What you have to do:
Scan the records below for the line containing "9. Destination writes." and the line containing "is in lines left out.". Copy both, plus every line between, exactly.

Saved entries
↓

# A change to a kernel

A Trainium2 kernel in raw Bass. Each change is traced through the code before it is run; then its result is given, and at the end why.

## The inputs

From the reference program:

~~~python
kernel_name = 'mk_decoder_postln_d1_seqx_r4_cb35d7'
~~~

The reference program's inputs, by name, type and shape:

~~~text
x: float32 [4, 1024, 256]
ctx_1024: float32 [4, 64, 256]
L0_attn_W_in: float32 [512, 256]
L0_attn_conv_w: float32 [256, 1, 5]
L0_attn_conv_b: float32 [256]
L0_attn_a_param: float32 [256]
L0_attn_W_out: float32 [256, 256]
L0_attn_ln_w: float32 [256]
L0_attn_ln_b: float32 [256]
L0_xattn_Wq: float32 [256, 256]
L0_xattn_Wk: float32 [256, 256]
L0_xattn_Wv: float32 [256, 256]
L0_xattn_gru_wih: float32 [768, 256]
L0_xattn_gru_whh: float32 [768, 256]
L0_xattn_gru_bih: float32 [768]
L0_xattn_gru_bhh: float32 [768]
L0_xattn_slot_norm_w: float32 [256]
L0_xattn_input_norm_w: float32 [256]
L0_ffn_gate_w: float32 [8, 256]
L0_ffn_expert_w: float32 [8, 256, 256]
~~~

↑
↓

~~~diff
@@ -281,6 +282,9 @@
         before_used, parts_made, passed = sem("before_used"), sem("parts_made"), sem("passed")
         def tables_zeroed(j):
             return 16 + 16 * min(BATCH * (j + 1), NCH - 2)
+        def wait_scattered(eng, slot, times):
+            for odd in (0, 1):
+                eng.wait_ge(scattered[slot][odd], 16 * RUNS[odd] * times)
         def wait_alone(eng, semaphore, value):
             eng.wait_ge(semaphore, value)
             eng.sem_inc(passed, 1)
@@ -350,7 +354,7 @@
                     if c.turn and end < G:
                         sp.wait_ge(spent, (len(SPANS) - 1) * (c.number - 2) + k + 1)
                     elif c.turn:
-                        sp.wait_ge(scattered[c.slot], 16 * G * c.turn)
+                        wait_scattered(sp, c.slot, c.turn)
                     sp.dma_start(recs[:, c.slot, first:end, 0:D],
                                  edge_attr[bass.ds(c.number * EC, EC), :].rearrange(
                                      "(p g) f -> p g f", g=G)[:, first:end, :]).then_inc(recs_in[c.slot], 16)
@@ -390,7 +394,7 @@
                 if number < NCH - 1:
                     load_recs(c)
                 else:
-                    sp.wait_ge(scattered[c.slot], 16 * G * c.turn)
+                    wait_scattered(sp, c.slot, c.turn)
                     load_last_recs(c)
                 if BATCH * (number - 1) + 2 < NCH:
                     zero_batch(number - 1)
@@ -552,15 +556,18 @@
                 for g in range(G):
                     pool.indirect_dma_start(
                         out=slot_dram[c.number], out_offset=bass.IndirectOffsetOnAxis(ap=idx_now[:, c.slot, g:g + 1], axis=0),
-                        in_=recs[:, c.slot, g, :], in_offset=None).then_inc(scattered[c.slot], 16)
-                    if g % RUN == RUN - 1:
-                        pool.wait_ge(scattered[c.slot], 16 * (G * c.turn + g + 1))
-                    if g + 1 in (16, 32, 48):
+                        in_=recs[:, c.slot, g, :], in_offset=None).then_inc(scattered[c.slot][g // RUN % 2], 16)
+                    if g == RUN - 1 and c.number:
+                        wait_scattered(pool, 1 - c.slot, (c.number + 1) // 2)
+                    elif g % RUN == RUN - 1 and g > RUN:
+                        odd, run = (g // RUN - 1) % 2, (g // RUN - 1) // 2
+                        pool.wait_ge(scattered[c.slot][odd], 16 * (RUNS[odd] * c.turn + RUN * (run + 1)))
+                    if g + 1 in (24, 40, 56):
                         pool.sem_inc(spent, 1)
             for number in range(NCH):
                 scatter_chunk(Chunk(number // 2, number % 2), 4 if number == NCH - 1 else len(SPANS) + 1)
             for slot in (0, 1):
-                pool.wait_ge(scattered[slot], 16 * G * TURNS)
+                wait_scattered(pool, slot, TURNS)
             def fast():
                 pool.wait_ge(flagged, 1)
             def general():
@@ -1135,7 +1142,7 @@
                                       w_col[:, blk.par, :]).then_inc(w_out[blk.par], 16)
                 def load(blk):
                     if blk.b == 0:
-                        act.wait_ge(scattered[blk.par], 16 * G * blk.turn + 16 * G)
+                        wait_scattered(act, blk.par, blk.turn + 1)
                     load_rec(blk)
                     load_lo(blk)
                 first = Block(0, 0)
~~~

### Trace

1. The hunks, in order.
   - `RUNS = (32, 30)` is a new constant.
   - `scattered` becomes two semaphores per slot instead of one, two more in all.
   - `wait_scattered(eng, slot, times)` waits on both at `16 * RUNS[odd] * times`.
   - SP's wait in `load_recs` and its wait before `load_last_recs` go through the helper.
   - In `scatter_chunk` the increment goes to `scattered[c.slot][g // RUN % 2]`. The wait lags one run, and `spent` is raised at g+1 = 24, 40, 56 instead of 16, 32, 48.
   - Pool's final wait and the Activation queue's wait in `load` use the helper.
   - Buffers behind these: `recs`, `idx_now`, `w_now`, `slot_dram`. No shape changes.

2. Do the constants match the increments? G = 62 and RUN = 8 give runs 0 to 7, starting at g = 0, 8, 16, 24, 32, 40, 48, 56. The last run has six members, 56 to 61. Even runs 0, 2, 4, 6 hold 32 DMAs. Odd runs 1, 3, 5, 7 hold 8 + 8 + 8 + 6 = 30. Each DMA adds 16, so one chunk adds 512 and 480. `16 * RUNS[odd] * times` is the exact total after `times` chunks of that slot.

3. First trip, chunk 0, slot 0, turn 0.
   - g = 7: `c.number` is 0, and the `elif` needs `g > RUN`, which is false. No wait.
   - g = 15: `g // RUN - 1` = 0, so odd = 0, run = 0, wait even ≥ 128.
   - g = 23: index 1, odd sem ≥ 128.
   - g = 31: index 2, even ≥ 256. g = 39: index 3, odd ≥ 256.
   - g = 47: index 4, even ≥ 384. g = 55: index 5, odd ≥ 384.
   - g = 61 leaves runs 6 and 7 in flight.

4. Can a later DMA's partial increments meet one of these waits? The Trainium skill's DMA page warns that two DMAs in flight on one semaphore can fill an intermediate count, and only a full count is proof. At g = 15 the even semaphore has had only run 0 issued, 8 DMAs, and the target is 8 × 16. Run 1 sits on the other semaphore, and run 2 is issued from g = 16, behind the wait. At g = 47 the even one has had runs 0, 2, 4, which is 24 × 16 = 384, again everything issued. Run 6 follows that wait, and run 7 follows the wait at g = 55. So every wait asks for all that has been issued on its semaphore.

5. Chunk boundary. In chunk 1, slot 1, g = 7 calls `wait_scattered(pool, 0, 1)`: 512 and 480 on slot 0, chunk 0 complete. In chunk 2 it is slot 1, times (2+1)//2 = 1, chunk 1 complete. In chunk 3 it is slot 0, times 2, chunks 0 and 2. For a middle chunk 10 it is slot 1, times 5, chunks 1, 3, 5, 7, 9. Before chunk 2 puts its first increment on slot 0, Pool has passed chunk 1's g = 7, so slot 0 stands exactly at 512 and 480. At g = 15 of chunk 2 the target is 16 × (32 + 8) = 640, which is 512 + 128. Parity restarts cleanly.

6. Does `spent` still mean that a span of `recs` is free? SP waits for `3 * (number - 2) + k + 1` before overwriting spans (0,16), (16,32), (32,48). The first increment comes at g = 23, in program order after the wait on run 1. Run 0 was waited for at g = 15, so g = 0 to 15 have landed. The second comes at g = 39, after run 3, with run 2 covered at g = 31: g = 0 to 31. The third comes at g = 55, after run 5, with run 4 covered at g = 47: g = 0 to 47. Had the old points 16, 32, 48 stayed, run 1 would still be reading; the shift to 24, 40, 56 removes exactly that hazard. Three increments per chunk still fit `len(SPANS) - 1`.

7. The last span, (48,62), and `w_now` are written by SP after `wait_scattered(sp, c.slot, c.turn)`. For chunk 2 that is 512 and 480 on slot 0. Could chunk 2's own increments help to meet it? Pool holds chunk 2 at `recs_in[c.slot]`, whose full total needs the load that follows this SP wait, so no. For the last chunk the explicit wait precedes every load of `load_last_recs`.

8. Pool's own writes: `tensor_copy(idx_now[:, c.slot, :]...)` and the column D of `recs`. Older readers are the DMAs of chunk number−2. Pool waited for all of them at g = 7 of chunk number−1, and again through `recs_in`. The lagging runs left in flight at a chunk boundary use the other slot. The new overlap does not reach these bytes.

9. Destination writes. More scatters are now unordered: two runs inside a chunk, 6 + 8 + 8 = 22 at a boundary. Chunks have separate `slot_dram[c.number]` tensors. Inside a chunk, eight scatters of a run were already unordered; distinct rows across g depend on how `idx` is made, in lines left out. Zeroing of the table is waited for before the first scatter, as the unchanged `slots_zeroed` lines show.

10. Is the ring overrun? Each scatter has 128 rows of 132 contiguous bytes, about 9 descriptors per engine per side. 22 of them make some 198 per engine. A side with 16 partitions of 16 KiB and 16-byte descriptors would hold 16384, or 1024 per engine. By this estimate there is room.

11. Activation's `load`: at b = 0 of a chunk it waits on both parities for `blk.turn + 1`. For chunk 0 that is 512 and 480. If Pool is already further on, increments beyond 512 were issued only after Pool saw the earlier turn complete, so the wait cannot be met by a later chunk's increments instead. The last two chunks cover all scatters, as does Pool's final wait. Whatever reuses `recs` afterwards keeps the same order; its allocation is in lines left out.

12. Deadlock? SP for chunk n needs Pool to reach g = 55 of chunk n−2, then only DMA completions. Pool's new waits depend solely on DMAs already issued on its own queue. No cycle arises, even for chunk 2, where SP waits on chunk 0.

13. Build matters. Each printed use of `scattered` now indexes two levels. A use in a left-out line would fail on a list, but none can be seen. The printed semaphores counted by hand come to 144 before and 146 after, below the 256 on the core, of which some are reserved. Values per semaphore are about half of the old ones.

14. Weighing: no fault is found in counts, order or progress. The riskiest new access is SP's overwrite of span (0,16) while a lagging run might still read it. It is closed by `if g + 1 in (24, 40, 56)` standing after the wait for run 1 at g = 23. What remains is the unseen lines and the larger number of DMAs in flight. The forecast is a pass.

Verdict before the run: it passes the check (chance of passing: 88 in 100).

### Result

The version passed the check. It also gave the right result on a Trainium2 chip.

↑

Answer section:
9. Destination writes. More scatters are now unordered: two runs inside a chunk, 6 + 8 + 8 = 22 at a boundary. Chunks have separate `slot_dram[c.number]` tensors. Inside a chunk, eight scatters of a run were already unordered; distinct rows across g depend on how `idx` is made, in lines left out. Zeroing of the table is waited for before the first scatter, as the unchanged `slots_zeroed` lines show.

10. Is the ring overrun? Each scatter has 128 rows of 132 contiguous bytes, about 9 descriptors per engine per side. 22 of them make some 198 per engine. A side with 16 partitions of 16 KiB and 16-byte descriptors would hold 16384, or 1024 per engine. By this estimate there is room.

11. Activation's `load`: at b = 0 of a chunk it waits on both parities for `blk.turn + 1`. For chunk 0 that is 512 and 480. If Pool is already further on, increments beyond 512 were issued only after Pool saw the earlier turn complete, so the wait cannot be met by a later chunk's increments instead. The last two chunks cover all scatters, as does Pool's final wait. Whatever reuses `recs` afterwards keeps the same order; its allocation is in lines left out.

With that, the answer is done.